Lukáš Mihálik

Personal information
- Full name: Lukáš Mihálik
- Date of birth: 12 February 1994 (age 32)
- Place of birth: Slovakia
- Position: Forward

Team information
- Current team: FC Jois
- Number: 10

Youth career
- –2011: Zlaté Moravce

Senior career*
- Years: Team / Apps / (Gls)
- 2012–2014: Zlaté Moravce / 20 / (1)
- 2014: → Spartak Vrable
- 2015–2016: SG Neudorf/Parndorf
- 2016: Sportunion Aschbach
- 2016–2018: Devínska Nová Ves
- 2019: FC Hollenstein
- 2020–: FC Jois

= Lukáš Mihálik (footballer, born 1994) =

Slovak footballer (born 1994)

Lukáš Mihálik (born 12 February 1994) is a Slovak football forward who currently plays for FC Jois in Austria. He is most known for playing as a centre-forward for first division side FC ViOn Zlaté Moravce, staying with the club for 2 seasons.

==Club career==
===Zlaté Moravce===
After good performances in the youth team, Mihálik asked for a place in the A - team of Zlaté Moravce, with whom he has been training with almost a month.

The 18-year old Mihálik made his senior debut for FC ViOn Zlaté Moravce in a 5–0 away win against Spartak Trnava. Coming onto the game as a substitute in the 79th minute for Adrián Candrák, Mihálik would score his first goal for the club just 10 minutes later, scoring a header after a cross from Peter Orávik.

==== 2013–2014 season ====
Mihálik played his first match in the 2013–2014 season for Zlaté Moravce in a 2–0 loss against FC VSS Košice on 13 July 2013, coming off the bench in the 84th minute for Juraj Pilát. His first start came in the same season, starting in a 3–2 win against FC Nitra. Mihálik would also start in a 2–0 win against Spartak Trnava.

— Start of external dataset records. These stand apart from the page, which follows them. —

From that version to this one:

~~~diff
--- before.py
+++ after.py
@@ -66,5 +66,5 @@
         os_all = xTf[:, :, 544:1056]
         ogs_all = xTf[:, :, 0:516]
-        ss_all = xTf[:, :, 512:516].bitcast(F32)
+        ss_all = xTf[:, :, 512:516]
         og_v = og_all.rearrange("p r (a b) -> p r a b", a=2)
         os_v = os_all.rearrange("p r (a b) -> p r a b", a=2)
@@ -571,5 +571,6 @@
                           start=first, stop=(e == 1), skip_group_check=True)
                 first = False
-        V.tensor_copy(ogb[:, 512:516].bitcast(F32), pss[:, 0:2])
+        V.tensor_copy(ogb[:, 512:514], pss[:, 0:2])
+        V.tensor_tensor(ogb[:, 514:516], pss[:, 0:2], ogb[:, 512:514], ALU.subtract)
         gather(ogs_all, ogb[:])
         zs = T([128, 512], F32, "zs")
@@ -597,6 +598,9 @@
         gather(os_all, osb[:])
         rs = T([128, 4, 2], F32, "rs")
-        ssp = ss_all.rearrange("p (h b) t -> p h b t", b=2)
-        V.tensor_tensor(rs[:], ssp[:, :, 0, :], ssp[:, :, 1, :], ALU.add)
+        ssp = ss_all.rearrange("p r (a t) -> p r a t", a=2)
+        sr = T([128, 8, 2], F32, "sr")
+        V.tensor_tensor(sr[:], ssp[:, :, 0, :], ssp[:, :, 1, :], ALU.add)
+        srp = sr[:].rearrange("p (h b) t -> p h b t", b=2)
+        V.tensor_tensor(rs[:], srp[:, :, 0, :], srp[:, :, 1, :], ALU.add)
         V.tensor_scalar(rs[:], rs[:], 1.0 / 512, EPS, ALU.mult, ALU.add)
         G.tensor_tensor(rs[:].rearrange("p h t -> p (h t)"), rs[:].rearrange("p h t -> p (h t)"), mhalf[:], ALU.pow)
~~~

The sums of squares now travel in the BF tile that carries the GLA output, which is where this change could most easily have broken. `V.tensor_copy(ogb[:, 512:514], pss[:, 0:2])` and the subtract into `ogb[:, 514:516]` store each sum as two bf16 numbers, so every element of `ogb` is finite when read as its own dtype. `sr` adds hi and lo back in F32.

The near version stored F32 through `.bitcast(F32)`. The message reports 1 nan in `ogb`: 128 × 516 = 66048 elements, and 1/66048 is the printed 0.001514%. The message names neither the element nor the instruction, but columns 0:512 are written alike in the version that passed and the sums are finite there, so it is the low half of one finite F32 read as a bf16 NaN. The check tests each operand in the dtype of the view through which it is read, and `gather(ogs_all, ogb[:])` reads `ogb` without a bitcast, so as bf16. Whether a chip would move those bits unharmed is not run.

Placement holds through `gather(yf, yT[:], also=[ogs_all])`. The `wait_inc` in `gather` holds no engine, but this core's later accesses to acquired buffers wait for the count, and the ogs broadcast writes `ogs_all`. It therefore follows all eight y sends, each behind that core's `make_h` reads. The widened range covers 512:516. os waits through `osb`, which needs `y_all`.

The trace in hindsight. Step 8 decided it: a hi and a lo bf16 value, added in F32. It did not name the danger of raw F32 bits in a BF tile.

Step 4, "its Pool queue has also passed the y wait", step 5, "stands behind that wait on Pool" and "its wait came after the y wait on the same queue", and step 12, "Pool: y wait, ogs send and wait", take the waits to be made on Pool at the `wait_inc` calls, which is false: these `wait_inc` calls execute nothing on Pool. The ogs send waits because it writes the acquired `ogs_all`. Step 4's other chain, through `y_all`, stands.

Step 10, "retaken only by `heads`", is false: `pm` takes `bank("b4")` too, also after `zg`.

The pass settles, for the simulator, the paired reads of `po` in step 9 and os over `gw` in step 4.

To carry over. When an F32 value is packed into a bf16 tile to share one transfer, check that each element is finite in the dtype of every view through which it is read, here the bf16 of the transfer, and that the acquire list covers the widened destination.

On 24 October 2013, Members of the Sports and Technical Commission of the Slovak Football Association decided to annul the result of the quarter-final match of the Slovak Cup between FK Senica and FC ViOn Zlaté Moravce due to an unauthorized start by the visiting player Lukáš Mihálik, with a result of 3–0 in favor of the home team. The 19-year-old ViOn striker received a yellow card each time in the victories in the 2nd round over FC Petržalka as well as in the 3rd round Dusl Šaľa and since Mihálik collected two, he could not intervene in the quarter-final match in Senica. However, Mihálik replaced Lukáš Szabó on the field in the 83rd minute and played the rest of the match.